I've been struggling with this issue for a very long time. I've always felt that there was something "more", but never knew what it was. Still don't, really. I've never been content with what i believe. On one hand i really want to believe that there is a God and he created us all and we'll be with him again. But my logical "have to see it to believe it" brain of mine takes over and i start doubting. How do you have that faith? Chuck told me the other night that that is what faith is. Believing in something with no evidence. Which i guess some could argue saying that there is enough historical evidence to believe without a doubt. I've thought about that, and in my limited knowledge i still think "Well how do I KNOW that there is a God in Heaven?". (
Obviously i need to do a LOT more reading and research)
Being raised in the LDS heavy state that i was, this has been something i've thought about a lot since i was little. You cant really escape religion around here! But it's just been the last few years (since my Dad died and my son was born) that it's really started to weigh heavy on my heart. More specifically, the last few weeks have brought it front and center. My youngest brother was in two potentially life threatening car accidents within two weeks, but barely had a scratch on him. I felt in my heart that our dad was watching over him. Then i was talking to my other brother and he said the same thing. We both came to the conclusion that the first accident was my dad "teaching" Carson defensive driving, because he would have been the one to do that had he been here, which probably very well saved his life. And the second accident was dad teaching Carson that doing stupid things in vehicles is not smart. Because, goodness knows, my dad has been there and done that! lol! (BTW, thanks a lot dad....why MY car??? ;) Sheesh.....)
Then the other day, i bought a new CD. I love music, particularly country music. With country music comes God. I've always loved country songs about faith. They always make me feel better about my standing with God. For some reason, this particular song on this CD hit me harder than the rest. It's about a man telling his granddaughter about building their home out of the heart of the wood, and making a guitar and the music being in the heart of the wood. The final verse is about the cross made of wood. The last line says "it held the son of God like it should but i bet it broke the heart of the wood". I cry every time i hear it. There's also a song called "Loved the Hell" about a woman loving her husband so much she loved the hell right out of him. (which is a different blog for a different day!) .....And one about saying goodbye to a loved one that has died. Seriously, i cry throughout the whole CD, but i still listen to it over and over! (It's Joey + Rory, by the way. Google them, they are amazing)

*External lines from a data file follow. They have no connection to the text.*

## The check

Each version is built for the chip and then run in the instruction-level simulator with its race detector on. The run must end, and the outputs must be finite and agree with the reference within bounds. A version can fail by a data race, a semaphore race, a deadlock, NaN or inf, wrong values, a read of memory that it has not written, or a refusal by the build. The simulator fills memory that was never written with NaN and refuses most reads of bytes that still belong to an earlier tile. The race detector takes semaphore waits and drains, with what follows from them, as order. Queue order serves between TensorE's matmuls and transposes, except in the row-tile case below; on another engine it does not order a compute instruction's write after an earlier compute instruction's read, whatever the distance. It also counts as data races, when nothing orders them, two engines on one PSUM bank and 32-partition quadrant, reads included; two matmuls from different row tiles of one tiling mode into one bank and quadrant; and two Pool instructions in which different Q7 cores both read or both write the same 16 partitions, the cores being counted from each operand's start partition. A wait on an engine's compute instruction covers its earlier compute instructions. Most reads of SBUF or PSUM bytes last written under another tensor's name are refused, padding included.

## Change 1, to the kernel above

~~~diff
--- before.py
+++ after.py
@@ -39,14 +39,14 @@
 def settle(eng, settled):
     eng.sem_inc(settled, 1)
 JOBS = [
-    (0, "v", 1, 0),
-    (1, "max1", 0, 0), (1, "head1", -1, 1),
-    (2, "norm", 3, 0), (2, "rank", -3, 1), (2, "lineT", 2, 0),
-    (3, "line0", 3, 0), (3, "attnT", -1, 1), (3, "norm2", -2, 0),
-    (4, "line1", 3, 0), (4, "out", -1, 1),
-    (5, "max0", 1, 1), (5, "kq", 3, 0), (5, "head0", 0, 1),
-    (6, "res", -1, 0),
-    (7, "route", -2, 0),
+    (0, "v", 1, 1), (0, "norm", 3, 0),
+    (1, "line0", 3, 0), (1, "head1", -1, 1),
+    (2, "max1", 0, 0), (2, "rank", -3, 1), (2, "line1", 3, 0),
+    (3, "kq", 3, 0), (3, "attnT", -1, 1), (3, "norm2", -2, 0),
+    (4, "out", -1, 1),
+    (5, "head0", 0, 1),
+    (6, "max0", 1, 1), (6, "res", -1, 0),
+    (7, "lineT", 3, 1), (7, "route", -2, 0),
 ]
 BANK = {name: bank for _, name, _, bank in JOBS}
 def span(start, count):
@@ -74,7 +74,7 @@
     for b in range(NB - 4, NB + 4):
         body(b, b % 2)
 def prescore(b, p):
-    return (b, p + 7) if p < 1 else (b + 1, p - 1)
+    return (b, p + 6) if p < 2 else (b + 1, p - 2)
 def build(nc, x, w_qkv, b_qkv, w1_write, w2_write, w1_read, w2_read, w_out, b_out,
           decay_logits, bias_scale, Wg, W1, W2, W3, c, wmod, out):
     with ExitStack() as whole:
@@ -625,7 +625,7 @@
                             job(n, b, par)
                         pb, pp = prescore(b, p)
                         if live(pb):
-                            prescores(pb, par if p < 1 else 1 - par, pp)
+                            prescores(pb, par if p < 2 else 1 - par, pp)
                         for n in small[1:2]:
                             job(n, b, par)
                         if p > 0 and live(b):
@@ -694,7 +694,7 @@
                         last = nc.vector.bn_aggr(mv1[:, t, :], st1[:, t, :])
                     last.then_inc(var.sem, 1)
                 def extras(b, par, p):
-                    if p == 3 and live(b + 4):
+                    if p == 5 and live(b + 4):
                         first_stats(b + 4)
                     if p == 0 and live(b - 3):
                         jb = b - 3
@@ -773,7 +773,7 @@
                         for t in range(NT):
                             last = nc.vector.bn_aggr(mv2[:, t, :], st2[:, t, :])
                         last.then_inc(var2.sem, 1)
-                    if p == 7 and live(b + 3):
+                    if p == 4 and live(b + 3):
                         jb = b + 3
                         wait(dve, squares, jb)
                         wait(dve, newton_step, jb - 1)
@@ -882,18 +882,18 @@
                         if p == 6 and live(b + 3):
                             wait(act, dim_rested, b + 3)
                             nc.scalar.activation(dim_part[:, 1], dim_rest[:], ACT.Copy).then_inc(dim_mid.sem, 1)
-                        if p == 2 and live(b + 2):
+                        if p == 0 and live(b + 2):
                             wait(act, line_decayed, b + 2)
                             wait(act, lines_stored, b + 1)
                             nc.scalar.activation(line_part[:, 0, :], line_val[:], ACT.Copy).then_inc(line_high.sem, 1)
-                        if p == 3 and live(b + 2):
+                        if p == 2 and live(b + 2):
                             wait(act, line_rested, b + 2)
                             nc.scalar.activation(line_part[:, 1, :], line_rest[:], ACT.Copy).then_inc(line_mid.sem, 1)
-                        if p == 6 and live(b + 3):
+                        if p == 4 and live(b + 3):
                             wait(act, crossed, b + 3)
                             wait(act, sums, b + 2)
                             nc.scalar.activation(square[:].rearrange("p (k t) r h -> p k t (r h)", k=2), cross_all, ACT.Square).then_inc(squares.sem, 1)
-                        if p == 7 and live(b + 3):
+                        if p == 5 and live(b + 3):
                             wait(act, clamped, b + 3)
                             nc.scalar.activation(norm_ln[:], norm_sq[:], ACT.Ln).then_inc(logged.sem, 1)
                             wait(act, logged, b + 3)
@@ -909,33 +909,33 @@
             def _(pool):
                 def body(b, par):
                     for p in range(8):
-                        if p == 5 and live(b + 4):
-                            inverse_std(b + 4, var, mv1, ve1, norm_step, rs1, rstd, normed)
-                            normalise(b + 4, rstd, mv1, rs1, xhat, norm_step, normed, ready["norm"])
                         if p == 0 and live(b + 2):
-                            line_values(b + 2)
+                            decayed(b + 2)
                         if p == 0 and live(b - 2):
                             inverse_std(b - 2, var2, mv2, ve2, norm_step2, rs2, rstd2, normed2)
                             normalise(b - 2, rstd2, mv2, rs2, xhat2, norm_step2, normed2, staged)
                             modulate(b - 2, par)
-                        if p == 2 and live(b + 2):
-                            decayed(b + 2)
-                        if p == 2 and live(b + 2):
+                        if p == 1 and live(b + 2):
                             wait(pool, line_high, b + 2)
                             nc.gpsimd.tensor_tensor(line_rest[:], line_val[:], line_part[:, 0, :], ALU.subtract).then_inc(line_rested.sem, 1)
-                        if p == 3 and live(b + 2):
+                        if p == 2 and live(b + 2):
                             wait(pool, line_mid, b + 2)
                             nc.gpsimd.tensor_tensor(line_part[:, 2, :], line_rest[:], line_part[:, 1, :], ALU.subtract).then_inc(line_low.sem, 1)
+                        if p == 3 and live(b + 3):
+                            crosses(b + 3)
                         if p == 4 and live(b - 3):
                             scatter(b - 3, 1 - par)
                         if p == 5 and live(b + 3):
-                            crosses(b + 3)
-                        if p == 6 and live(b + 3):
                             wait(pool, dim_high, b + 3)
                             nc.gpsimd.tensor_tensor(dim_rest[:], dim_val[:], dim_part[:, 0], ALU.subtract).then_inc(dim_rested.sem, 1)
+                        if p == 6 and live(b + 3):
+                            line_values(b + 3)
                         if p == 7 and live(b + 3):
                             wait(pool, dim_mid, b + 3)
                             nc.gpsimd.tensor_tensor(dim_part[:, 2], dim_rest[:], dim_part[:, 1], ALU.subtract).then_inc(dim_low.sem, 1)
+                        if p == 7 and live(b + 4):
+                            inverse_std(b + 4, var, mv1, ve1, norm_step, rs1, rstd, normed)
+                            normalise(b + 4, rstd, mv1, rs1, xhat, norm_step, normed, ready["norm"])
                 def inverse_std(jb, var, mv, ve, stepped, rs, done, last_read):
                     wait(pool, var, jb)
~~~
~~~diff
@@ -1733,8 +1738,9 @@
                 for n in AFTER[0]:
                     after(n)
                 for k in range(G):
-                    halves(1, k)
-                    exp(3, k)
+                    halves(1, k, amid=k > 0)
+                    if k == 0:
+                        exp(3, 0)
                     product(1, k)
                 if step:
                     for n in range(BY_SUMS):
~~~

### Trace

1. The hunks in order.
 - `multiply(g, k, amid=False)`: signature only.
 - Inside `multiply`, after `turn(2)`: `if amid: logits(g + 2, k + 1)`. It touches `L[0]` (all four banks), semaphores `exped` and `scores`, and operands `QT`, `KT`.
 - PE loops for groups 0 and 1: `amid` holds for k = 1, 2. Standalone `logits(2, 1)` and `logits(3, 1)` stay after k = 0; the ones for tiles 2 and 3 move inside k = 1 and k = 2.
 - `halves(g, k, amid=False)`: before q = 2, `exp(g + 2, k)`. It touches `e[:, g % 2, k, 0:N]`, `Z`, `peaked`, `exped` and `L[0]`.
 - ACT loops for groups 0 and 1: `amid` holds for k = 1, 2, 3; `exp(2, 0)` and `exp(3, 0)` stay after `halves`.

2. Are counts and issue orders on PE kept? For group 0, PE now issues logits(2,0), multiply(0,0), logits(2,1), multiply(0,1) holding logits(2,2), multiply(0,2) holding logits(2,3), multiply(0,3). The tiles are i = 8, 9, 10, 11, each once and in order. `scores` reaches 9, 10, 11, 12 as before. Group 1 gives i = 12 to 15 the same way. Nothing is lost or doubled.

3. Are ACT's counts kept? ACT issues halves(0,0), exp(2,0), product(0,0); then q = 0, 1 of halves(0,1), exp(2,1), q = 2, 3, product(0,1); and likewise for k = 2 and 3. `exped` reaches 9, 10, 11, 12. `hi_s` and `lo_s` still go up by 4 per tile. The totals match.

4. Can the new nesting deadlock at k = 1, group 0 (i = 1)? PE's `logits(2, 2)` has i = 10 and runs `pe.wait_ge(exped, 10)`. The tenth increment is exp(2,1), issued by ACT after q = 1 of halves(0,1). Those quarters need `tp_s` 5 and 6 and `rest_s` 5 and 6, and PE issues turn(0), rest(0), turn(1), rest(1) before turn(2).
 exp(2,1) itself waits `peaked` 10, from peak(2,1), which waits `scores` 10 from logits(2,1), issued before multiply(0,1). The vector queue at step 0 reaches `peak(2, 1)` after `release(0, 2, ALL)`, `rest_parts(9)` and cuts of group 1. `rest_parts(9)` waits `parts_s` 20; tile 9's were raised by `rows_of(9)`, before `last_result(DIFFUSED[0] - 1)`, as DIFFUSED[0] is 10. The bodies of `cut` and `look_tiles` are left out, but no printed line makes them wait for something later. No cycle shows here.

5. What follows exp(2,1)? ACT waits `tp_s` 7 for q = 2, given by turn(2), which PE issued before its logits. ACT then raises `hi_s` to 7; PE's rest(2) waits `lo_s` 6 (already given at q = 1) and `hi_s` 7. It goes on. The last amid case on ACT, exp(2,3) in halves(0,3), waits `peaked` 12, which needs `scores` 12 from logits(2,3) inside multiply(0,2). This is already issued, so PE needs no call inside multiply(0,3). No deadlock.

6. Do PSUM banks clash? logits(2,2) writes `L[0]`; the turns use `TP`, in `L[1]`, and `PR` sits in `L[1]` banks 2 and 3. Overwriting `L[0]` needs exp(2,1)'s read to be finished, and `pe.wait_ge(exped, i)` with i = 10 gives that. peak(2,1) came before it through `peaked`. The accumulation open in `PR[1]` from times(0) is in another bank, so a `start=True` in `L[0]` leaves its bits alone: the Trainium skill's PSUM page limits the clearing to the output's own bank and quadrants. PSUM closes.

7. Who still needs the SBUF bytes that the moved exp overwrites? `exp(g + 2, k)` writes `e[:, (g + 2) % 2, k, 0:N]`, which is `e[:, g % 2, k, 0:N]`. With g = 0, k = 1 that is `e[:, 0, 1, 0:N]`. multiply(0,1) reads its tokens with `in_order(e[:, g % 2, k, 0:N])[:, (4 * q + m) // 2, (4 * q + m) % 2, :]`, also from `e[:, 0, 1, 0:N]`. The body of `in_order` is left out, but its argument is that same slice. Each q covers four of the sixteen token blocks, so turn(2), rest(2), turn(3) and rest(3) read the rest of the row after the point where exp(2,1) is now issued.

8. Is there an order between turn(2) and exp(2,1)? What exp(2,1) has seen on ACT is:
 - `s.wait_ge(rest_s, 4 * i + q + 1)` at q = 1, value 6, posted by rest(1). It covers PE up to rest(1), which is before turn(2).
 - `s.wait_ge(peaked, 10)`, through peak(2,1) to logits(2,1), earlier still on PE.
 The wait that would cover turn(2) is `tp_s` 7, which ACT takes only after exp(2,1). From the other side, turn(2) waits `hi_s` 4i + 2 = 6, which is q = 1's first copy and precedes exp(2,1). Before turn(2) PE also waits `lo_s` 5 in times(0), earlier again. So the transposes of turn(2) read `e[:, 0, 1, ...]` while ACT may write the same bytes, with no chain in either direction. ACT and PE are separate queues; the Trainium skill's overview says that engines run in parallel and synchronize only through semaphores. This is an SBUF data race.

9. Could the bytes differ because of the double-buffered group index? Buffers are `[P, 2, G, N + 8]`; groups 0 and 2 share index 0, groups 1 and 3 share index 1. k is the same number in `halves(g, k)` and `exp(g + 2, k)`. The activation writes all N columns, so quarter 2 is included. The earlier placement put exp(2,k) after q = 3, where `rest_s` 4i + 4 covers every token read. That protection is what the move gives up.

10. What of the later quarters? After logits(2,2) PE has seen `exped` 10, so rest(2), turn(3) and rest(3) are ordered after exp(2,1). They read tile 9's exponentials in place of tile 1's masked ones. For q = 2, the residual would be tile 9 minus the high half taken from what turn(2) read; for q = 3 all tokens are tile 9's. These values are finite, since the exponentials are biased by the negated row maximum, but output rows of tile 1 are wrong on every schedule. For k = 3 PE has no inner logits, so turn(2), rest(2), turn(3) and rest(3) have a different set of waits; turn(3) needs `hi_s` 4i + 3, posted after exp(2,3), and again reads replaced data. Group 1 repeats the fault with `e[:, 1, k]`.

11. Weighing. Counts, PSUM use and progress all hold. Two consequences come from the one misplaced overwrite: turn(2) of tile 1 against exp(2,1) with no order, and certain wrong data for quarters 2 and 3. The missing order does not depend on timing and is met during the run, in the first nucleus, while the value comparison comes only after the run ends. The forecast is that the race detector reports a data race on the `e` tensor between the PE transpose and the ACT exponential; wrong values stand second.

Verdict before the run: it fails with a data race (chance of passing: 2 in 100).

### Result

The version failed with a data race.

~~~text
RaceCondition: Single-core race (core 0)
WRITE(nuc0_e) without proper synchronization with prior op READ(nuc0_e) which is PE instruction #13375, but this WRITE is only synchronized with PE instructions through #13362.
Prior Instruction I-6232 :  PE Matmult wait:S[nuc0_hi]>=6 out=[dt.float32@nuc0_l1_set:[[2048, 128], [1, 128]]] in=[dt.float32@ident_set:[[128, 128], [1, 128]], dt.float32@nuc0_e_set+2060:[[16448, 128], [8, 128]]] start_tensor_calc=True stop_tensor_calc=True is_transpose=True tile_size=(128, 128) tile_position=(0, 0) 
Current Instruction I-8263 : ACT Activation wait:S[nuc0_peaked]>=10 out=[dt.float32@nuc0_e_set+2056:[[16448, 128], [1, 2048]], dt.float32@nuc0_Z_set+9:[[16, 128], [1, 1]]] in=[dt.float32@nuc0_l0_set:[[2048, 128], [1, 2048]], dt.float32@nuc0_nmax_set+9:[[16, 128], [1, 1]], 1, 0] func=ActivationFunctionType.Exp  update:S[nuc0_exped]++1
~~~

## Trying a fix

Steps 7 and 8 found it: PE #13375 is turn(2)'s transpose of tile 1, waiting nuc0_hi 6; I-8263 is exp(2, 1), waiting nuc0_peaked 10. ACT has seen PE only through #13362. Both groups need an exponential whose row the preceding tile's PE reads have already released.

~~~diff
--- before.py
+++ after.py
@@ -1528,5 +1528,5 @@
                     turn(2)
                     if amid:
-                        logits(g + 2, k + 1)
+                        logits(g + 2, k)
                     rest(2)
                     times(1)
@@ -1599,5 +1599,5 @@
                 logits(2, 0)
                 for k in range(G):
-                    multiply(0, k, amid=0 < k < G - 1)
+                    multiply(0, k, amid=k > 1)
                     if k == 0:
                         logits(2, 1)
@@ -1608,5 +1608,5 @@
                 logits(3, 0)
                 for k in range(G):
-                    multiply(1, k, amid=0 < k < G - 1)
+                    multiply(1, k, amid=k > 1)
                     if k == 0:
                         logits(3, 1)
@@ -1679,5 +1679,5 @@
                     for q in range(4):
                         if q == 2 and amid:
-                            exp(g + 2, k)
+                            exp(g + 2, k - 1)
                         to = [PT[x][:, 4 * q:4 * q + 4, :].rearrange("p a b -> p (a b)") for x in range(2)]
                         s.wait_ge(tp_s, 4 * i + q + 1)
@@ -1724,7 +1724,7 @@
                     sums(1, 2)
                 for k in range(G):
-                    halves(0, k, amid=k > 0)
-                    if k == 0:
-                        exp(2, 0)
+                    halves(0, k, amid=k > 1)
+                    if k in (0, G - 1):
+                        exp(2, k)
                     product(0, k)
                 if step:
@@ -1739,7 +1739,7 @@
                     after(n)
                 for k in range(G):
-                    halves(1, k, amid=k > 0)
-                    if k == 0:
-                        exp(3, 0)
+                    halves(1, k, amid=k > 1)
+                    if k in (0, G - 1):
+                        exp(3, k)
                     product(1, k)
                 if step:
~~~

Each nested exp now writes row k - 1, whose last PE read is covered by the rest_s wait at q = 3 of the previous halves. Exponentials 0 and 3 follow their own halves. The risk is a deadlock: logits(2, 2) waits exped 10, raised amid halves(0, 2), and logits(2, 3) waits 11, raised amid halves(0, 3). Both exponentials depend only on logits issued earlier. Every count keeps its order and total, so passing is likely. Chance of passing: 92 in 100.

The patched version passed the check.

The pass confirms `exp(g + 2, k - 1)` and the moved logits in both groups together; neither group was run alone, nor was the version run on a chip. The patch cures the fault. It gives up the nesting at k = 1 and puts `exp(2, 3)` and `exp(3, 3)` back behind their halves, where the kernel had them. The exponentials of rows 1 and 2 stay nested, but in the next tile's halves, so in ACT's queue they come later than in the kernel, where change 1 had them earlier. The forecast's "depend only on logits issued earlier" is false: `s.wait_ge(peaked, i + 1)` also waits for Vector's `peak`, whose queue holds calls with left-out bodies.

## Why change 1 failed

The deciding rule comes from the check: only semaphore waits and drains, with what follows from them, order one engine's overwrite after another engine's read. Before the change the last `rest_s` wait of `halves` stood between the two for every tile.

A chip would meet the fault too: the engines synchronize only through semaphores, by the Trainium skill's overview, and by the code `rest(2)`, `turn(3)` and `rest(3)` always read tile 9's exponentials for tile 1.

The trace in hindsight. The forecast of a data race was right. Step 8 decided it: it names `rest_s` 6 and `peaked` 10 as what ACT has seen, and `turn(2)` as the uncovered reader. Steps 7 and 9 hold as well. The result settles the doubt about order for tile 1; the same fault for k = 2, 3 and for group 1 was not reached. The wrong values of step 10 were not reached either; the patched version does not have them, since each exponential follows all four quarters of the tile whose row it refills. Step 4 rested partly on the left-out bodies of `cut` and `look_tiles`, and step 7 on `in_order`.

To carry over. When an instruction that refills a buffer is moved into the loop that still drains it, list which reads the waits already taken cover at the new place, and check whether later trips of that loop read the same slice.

Anyways, my whole point of this rambling is; i've come to the point in my life that i really feel compelled to find what it is i've been wondering about for so long. I've started doing a bit of research and i found a great article that made me feel pretty confident that i'm not completely hopeless. I saved a quote from it:
"Faith causes questions and seeks answers from God and transforms, it sees the mystery of God and his grace and seeks to know and become obedient to God"Which makes me think, if faith causes questions, and i have questions, i must have faith, right??
And boy do i have a lot of questions!! Like, do we believe in God and heaven and angels because it makes us feel better or is there really an afterlife? Where do i start finding the denomination that works for me? Or do i really need to have a denomination? Cant i just study the bible and just know i have my faith in my heart? Does cussing and having an occasional drink put me on the fast track to hell? Not to mention that i'm fairly certain i've broke a commandment or two in my past.
In that same article, i found another bit of info i really liked. The source surprised me, but it was very simple. It is said that in the Qur'an, Allah says "Surely, those who believe, those who are Jewish, the Christians, and the converts; anyone who believes in GOD, and believes in the Last Day, and leads a righteous life, will receive their recompense from their Lord. They have nothing to fear, nor will they grieve"
That is the closest i've come so far to finding something similar to what i *think* i believe. If i believe in God, and live life like he says i should, i'll be fine. I just hope it says somewhere in there that i can make mistakes and still be ok.
So my first step is to go dig out our bible (Which is going to be a feat all it's own, considering the half-packed mess my house is...) and just start reading. I'm sure that will open a whole new mess of questions, but i guess thats what it's all about, right?
Thanks for reading, and if you feel so inclined, share with me your version of faith!